With regard to your comment, we added a characterization of the subset of malignant cases assessed by histology with a supplementary table 1 in the first part of results, which contains the histological subtype of the neoplasm, the TNM stage and the TIRADS FNA classes. Moreover, answering to your second observation, according to the literature only 5-15% of nodules are malignant carcinomas (https://doi.org/10.1016/j.maturitas.2016.11.002) and among them PTCs account for about 65-93% (WHO 2017). In our case series, the malignant carcinomas are 7% (34/480) and - considering only malignant nodules - the prevalence of PTCs is 79% (27/34). We addressed this point changing the percentage in RESULTS from 53% (26/49) to 79% (27/34).

 

5. One might calculate a ROC based on TIRADS >2  findings to determine the optimal threshold for the size of nodules subjec to FNA.

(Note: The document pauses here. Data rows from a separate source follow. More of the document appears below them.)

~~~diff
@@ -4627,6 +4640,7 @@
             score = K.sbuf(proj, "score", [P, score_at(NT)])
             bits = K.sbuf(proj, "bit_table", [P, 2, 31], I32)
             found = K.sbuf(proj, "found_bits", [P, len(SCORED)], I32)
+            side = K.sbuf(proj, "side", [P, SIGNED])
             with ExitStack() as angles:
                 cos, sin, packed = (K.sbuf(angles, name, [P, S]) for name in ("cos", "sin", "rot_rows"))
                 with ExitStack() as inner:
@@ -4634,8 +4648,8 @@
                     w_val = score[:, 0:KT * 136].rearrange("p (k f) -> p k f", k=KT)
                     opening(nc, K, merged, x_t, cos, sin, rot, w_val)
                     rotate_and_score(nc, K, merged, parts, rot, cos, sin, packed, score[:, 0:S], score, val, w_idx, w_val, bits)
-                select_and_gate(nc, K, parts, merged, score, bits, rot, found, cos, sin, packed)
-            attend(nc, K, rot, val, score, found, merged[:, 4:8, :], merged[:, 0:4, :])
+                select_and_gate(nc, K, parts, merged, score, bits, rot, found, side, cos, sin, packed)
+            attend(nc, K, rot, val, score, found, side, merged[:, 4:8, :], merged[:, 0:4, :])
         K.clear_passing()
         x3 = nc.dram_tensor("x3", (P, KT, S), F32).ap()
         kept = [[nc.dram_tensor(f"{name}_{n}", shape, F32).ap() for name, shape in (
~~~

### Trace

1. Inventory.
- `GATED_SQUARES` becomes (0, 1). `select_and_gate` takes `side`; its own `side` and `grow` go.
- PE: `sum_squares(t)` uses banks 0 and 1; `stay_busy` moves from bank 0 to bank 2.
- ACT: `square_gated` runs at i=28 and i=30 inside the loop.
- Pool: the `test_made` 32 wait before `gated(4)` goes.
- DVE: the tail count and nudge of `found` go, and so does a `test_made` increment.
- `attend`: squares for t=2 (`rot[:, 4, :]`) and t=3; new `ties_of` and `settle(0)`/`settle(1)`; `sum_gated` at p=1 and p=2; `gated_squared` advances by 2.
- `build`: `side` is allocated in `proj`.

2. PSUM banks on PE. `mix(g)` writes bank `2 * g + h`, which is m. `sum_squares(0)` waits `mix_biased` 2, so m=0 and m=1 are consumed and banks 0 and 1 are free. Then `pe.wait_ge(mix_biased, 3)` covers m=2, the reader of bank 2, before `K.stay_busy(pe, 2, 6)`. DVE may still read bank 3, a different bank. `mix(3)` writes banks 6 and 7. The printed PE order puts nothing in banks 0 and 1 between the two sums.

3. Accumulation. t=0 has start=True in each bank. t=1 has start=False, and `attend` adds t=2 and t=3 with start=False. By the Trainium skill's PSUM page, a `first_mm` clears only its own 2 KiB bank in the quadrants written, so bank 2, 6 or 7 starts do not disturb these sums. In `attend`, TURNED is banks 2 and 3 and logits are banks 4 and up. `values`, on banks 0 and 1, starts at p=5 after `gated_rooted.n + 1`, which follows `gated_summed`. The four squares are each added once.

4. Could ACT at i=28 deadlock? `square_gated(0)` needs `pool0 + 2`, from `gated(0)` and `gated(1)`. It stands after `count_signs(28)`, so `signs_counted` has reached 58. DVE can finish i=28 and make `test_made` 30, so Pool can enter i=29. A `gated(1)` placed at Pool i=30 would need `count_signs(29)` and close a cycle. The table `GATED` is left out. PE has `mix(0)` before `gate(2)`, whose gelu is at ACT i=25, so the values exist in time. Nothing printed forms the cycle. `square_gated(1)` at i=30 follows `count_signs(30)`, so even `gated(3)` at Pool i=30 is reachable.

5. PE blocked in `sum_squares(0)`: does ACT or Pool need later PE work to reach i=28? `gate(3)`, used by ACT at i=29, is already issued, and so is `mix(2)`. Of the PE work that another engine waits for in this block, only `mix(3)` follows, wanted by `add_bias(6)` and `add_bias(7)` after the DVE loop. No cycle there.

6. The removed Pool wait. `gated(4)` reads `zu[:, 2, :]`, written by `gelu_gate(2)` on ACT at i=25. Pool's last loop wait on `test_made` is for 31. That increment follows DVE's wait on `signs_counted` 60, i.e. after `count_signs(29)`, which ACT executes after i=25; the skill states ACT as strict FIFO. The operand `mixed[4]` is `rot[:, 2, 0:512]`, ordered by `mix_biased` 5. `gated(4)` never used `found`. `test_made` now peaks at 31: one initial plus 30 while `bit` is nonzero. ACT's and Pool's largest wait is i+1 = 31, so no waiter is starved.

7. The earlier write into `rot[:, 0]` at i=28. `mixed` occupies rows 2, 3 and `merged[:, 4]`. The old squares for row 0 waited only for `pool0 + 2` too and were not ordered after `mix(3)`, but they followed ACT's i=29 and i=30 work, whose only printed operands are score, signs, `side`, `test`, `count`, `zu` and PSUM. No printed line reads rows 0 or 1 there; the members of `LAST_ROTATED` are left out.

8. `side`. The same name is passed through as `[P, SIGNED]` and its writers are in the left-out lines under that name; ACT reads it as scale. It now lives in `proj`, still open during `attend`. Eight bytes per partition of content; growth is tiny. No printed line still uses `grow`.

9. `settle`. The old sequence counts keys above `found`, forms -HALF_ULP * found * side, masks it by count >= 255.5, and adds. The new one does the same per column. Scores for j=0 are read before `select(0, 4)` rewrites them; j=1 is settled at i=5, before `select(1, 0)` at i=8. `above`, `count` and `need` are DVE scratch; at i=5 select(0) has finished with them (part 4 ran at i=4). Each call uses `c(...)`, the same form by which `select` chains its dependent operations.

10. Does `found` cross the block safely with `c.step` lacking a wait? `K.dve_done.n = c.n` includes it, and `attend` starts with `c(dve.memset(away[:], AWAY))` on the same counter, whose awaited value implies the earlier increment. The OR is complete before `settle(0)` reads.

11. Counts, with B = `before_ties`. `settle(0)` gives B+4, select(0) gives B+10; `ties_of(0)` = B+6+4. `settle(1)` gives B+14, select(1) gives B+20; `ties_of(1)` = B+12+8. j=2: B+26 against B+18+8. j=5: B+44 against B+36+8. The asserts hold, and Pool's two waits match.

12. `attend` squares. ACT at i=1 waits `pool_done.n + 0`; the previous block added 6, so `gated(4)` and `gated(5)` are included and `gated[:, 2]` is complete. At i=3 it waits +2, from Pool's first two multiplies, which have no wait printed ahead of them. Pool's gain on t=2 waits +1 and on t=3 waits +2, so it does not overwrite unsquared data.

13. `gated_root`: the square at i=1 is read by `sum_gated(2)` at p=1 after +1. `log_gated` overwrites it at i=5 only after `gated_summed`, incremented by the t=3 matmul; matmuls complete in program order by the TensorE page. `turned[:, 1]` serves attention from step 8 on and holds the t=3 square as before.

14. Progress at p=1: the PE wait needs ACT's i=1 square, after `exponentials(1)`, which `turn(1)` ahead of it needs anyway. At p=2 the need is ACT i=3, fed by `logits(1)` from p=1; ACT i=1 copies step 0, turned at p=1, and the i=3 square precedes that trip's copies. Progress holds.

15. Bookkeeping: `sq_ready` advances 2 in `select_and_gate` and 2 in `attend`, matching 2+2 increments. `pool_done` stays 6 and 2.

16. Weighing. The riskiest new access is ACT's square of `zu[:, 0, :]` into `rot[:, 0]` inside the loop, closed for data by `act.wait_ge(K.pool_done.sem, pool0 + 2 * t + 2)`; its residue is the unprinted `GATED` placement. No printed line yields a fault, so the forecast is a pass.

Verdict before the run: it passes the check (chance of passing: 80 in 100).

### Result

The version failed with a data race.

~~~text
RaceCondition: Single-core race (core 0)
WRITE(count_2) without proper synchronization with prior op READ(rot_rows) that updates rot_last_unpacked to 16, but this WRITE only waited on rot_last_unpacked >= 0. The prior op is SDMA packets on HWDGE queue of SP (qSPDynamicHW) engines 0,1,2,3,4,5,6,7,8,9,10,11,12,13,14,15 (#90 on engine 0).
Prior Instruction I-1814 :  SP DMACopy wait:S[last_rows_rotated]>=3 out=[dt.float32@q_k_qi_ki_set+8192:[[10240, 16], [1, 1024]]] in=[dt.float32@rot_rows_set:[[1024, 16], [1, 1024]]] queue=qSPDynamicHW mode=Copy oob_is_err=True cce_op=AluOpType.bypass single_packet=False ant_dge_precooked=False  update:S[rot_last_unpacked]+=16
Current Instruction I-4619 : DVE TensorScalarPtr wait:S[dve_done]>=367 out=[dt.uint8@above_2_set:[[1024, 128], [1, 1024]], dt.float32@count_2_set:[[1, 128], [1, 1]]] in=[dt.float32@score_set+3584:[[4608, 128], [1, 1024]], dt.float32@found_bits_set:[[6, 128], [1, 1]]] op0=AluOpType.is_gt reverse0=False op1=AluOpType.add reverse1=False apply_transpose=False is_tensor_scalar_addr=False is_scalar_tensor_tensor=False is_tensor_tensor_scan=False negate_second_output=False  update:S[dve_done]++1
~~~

We appreciate your suggestion, but we think that this issue deserves an ad-hoc study and the findings of the present paper represent a preliminary step to that aim. Due to the relevance of this point, the following sentence has been added in the Conclusion section: “An update of the size criteria and of the US features points might be considered in future studies to increase the screening performances of the ACR-TIRADS system.”

6. I suggest to present a graphy on Bland-Altmann analysis to illustrate the range of nodule size covered in that analysis. 

We have followed the reviewer suggestion and added into the supplementary material the Bland-Altman graph to illustrate the results reported in the paper on the agreement between the measures of the same nodule provided by two radiologists.

 

7. Conclusion section I suggest to comment on the presumed reduction in scores for nodule composition and hypoechogenicity in the Discussion section, only. 

ADDRESSED

8. Reference 19 is given in upper-case letters,only

The reference has been changed to lower-case letters.

9.  Reference 24 is incomplete

The reference has been corrected.

Round 2

Reviewer 1 Report

Although the Authors have made efforts to respond to the Reviewers comments,  there is generally a lack of progress in the revision of the manuscript. In my opinion, the Authors have not improved their manuscript adequately and do not provide a clinical comprehensive message on the clinical utility of ACR-TIRADS to the readership of Cancers. In addition, there is a linguistic issue that makes the language of the manuscript hard to follow.